Eric Di Meco s’est exprimé avec franchise sur la relation très particulière entre l’OM et son public. L’ancien défenseur estime que les supporters marseillais vivent une contradiction permanente. Ils réclament de l’attention mais supportent mal les critiques venues de l’extérieur. Il appelle à plus de cohérence dans un contexte tendu.
Une passion qui dépasse la logique selon Di Meco
L’OM traverse une période mouvementée. Les résultats en Ligue des champions ont ouvert de nombreux débats. Le club se retrouve au centre de discussions qui agacent parfois son public. Eric Di Meco a voulu analyser cette réaction. Il observe un comportement paradoxal chez les supporters marseillais.
Selon lui, ce rapport mêle fierté et hypersensibilité. Il pointe une attitude changeante face aux médias. « Les plus durs avec l’OM, ce sont les supporters », rappelle-t-il. Les fans exigent une forte présence de leur club dans l’actualité. Ils n’acceptent pourtant pas les critiques qui accompagnent souvent cette exposition. Cette tension alimente un climat instable.

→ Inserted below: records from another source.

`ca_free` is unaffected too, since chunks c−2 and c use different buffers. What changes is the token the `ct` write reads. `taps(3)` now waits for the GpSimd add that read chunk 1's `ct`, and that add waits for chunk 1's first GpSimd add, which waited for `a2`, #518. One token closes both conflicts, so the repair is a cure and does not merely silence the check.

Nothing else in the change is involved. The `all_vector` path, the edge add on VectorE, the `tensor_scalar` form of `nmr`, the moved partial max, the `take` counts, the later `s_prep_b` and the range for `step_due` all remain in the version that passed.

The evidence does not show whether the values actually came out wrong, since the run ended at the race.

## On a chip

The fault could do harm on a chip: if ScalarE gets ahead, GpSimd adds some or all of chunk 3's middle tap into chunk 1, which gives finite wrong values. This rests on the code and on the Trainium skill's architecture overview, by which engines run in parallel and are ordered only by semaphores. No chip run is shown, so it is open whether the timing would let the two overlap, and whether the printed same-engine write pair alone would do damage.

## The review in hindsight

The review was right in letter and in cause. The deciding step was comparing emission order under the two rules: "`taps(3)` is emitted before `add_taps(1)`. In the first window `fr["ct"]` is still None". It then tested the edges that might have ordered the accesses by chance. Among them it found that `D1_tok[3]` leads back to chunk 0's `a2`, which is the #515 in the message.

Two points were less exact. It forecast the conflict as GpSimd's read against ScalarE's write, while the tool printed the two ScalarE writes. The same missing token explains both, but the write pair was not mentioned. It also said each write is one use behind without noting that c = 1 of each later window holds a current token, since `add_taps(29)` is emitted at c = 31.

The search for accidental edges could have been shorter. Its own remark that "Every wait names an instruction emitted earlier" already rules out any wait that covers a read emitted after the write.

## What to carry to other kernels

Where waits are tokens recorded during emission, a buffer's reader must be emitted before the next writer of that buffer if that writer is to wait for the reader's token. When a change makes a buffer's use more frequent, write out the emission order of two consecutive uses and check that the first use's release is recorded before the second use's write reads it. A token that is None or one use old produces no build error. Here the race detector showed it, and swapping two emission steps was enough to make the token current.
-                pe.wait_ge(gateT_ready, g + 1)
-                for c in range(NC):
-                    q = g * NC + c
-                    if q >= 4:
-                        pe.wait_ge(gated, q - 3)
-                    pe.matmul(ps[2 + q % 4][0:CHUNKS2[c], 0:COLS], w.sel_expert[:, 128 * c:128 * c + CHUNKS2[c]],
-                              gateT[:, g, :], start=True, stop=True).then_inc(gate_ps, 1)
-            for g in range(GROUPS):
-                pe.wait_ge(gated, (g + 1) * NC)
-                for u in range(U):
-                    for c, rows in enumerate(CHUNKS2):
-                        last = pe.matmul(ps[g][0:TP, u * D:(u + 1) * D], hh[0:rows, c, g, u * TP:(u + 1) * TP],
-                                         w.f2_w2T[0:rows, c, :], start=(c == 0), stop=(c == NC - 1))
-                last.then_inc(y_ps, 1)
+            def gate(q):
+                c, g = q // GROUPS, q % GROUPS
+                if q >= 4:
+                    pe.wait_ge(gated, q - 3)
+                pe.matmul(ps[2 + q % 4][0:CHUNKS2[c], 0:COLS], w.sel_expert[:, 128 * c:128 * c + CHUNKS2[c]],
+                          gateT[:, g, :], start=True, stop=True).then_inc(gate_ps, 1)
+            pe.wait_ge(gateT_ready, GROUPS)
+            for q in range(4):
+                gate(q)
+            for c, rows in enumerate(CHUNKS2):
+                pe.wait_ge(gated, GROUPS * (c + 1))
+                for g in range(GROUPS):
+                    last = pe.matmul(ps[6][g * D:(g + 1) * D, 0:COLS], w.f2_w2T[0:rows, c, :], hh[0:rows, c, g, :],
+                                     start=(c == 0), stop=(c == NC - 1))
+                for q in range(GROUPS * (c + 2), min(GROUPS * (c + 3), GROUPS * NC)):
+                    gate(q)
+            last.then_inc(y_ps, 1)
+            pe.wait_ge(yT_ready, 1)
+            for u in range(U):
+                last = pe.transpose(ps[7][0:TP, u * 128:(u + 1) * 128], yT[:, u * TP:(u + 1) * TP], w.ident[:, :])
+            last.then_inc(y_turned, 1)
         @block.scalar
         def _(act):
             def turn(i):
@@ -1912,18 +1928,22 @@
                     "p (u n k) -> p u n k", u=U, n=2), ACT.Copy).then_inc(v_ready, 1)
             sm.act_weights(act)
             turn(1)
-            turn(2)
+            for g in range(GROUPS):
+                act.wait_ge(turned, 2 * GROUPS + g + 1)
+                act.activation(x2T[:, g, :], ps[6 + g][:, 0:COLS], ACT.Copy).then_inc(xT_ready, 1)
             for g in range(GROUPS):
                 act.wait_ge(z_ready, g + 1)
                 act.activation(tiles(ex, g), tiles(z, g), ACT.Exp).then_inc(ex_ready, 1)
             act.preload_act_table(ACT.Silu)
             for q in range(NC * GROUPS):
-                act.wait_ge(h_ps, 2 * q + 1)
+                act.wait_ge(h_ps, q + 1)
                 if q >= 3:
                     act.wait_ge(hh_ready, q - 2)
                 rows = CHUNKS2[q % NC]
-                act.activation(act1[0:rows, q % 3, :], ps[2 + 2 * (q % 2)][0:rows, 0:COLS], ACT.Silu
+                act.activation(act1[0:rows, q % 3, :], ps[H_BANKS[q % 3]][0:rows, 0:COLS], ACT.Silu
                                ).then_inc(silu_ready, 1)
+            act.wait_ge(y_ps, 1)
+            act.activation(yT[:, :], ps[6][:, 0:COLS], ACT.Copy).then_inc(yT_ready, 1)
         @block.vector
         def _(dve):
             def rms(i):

Une contradiction qui fragilise le club
Di Meco décrit un mécanisme bien ancré dans l’histoire du club. « Quand on ne parle pas de nous, on pleure. Et lorsqu’on en parle trop, nous pleurons aussi », explique-t-il. Pour lui, cette attitude finit par nuire à la sérénité du groupe. Il souligne un sentiment de propriété très fort autour de l’OM. Les supporters veulent défendre leur club. Ils deviennent pourtant ses premiers juges.
Il pointe aussi un paradoxe présent depuis longtemps. « Les Marseillais aiment critiquer leur équipe, mais ne supportent pas que les autres le fassent », affirme-t-il. Cette réaction s’explique par l’attachement viscéral au club. Les fans veulent contrôler le regard porté sur l’OM. Ils vivent toute remarque extérieure comme une intrusion.
Di Meco appelle donc à plus de cohérence. Il invite les supporters à éviter ce comportement qu’il qualifie de schizophrène. Il juge nécessaire de stabiliser l’environnement du club. L’OM avance dans une saison exigeante. Le soutien du public peut devenir une force majeure. Encore faut-il qu’il reste aligné avec ses propres attentes.